- [WHAT TO DO] Search the entries below for "groups" and copy each matching line.

- [DATA SUPPLIED]
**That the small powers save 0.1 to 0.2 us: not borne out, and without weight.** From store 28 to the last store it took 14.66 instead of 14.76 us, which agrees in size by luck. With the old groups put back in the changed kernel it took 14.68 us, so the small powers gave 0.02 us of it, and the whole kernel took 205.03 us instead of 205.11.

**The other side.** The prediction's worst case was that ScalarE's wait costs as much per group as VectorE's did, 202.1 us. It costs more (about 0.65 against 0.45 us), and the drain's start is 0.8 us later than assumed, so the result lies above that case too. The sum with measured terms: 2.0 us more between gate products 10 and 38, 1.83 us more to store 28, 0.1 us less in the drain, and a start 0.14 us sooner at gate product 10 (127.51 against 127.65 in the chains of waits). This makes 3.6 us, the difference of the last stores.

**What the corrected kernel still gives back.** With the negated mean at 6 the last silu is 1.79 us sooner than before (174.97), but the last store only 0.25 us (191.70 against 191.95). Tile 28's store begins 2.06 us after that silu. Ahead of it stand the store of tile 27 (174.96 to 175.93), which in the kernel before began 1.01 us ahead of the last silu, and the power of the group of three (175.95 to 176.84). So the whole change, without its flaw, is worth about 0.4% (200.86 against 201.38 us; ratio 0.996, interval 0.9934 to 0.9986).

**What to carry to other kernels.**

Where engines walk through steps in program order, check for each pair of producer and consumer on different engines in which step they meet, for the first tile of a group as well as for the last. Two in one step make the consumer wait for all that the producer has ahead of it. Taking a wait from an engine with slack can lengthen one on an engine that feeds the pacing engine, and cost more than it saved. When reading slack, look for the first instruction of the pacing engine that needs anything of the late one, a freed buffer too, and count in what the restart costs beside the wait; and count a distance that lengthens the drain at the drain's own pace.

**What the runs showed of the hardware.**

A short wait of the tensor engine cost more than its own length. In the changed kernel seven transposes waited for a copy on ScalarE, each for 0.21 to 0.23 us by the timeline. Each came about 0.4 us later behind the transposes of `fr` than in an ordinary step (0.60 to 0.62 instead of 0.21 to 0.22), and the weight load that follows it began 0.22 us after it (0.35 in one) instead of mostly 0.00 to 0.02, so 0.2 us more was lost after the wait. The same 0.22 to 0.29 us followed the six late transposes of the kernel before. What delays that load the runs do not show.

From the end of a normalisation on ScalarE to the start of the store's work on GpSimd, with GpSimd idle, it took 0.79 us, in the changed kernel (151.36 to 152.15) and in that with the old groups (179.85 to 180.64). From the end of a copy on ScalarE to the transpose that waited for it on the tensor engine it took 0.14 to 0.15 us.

- [ANSWER]
**That the small powers save 0.1 to 0.2 us: not borne out, and without weight.** From store 28 to the last store it took 14.66 instead of 14.76 us, which agrees in size by luck. With the old groups put back in the changed kernel it took 14.68 us, so the small powers gave 0.02 us of it, and the whole kernel took 205.03 us instead of 205.11.
From the end of a normalisation on ScalarE to the start of the store's work on GpSimd, with GpSimd idle, it took 0.79 us, in the changed kernel (151.36 to 152.15) and in that with the old groups (179.85 to 180.64). From the end of a copy on ScalarE to the transpose that waited for it on the tensor engine it took 0.14 to 0.15 us.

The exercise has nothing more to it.